While terror-struck patients, doctors and nurses fled for cover, Dighe's followers destroyed ambulances, wrecked beds and equipment and set the building ablaze. The hospital sustained damages worth an estimated Rs 8 crore. The marauders also demolished a Raymonds showroom belonging to the JK Group, which also owns the hospital.

Distraught group chairman Vijaypat Singhania demanded an apology from Sena chief Bal Thackeray. "We call Pakistan a terrorist state, but is Thane any better?" he asked.

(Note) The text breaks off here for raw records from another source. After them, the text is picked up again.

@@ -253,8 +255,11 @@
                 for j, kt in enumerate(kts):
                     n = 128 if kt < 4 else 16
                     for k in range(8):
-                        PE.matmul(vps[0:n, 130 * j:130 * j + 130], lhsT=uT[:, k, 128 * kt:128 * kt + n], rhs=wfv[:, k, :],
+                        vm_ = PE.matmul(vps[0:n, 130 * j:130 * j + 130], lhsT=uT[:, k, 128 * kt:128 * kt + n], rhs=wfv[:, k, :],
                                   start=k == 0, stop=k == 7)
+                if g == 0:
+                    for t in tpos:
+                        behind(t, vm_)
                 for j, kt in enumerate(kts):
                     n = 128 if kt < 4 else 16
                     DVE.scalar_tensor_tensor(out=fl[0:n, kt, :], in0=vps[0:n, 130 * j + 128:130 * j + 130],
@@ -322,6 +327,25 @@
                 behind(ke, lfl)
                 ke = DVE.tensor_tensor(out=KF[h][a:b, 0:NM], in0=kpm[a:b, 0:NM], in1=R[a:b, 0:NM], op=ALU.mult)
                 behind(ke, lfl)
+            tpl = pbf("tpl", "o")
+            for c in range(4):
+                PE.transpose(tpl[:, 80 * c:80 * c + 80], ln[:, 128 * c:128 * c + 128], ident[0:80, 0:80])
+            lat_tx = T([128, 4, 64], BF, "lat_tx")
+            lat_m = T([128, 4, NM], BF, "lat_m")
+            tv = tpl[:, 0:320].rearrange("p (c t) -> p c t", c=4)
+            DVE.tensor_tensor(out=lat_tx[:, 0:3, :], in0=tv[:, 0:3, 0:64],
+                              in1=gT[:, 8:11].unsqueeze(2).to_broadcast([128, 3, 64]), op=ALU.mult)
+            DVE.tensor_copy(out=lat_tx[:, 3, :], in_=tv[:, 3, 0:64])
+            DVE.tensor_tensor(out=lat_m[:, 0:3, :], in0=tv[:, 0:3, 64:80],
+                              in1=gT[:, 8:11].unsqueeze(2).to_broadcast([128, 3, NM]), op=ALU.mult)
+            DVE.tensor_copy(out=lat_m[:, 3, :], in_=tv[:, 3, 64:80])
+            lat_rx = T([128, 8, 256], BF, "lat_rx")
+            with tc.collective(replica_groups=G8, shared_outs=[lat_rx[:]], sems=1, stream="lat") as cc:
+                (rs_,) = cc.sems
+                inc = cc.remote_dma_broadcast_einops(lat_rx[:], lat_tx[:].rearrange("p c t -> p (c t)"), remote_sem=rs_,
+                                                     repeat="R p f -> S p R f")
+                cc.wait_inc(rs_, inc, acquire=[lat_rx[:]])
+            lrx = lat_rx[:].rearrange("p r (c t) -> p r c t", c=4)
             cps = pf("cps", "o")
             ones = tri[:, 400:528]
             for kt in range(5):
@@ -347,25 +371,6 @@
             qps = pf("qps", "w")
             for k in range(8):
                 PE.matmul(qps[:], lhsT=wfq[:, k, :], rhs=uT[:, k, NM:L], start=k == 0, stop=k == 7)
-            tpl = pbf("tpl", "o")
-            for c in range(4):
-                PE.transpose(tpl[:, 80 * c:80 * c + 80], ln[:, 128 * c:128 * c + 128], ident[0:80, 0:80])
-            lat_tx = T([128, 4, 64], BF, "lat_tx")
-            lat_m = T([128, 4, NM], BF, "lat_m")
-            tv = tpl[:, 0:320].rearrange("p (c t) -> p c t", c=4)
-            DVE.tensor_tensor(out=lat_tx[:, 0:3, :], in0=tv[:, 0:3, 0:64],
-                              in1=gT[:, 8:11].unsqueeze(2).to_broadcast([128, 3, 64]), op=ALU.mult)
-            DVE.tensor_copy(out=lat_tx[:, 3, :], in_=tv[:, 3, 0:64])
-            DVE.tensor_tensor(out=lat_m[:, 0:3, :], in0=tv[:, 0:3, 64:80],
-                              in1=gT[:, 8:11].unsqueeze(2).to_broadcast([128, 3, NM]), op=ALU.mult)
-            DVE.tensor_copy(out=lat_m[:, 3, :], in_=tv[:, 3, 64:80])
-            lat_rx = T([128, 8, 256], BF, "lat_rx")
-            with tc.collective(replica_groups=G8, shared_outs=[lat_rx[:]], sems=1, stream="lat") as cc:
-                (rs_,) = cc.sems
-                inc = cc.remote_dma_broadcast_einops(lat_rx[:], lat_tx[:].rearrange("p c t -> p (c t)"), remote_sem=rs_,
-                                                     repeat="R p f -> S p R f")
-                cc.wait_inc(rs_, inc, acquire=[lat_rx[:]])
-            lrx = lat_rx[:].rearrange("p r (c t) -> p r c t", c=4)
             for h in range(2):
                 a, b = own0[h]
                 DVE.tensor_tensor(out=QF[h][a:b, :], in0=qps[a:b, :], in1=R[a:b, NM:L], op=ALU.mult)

The police have lodged cases against 1,100 Sainiks and arrested 122 of them.

The massive turnout at Dighe's August 27 funeral was testimony to the following he had managed since he joined the Sena in the early 1970s. Around one lakh people crowded the Arya Vidya Mandir grounds where his last rites were performed. Local cable channels even beamed the footage.

Meanwhile, Thackeray was conspicuous by his absence. He said that he had started for the funeral but was contacted by the police and asked to stay away for security reasons. The home department, however, denies this. Senior Sena leaders say that the relationship between Dighe and Thackeray had been increasingly strained and the latter's decision to stay away may have been deliberate. "For Sena leaders, saheb is the final authority. Dighe had been exceeding his brief, become difficult to control. He was also growing far too powerful in his own right," a Sena leader told Outlook. Dighe had clashed with his mentor in 1998 also, when he had tried to oust Thane municipal commissioner T. Chandrasekhar from his post while the Sena chief backed the latter.

Such was Dighe's clout that he used to hold a parallel "durbar" every evening at his Tembi Naka residence. A bachelor, Dighe ran his court till the early hours of the morning. A senior citizen from the area says: "Dighe was like an alternative government. People came to him with all kinds of disputes and he would dispense instant justice. No one dared to cross him."

Dighe's fearsome hold over the region grew in the 1980s when political life was becoming increasingly criminalised. In 1989, "Dharmaveer", as he was popularly known, was implicated in the brutal murder of fellow Sainik, Sridhar Khopkar, and gained the dubious distinction of being among the first to be arrested under the Terrorist And Disruptive Activities (Prevention) Act, 1987. Khopkar, a corporator, was suspected to have cross-voted in the mayoral elections which led to the Sena candidate's defeat. A month later, Khopkar was hacked to death in broad daylight. Dighe was released on bail and the case is still pending in the tada court. He is also believed to have ordered murderous attacks on several journalists who had dared to criticise him.

Dighe's passing is undoubtedly a huge blow to the party's prospects, especially in view of the fact that municipal elections are slated for February. "Dighe's death has created a vacuum for the party in Thane," acknowledged Sena MP from Thane constituency, Prakash Paranjape. It's still not clear who stands to inherit Dighe's mantle.